EXTRACTED ENTRIES ▸
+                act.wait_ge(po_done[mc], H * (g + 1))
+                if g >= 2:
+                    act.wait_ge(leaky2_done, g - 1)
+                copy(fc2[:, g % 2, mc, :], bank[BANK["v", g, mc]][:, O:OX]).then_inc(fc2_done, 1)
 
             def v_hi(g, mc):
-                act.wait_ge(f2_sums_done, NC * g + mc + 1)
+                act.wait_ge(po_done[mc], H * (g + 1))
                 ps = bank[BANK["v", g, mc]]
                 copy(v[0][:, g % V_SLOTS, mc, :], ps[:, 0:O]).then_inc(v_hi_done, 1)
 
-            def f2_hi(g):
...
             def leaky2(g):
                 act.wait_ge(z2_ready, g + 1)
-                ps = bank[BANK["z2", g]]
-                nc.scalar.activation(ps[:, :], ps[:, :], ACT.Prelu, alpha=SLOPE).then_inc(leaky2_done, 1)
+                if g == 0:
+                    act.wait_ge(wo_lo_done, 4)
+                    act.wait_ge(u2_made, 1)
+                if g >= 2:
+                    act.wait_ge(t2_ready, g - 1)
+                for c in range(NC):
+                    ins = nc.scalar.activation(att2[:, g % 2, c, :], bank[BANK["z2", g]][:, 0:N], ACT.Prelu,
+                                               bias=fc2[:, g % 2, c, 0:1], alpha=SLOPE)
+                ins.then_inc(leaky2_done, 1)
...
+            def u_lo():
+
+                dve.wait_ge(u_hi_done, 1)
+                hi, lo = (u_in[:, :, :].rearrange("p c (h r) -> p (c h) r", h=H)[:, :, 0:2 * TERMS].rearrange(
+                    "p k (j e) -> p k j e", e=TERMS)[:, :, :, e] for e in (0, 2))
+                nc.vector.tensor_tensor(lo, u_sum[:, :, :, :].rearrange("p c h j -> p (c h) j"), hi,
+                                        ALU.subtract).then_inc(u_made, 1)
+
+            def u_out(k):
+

PROBLEM TO WORK ON ▸
Check the entries above for the word "alpha" and copy every line where it turns up.

RESULT OF THE EXERCISE ▸
-                nc.scalar.activation(ps[:, :], ps[:, :], ACT.Prelu, alpha=SLOPE).then_inc(leaky2_done, 1)
+                                               bias=fc2[:, g % 2, c, 0:1], alpha=SLOPE)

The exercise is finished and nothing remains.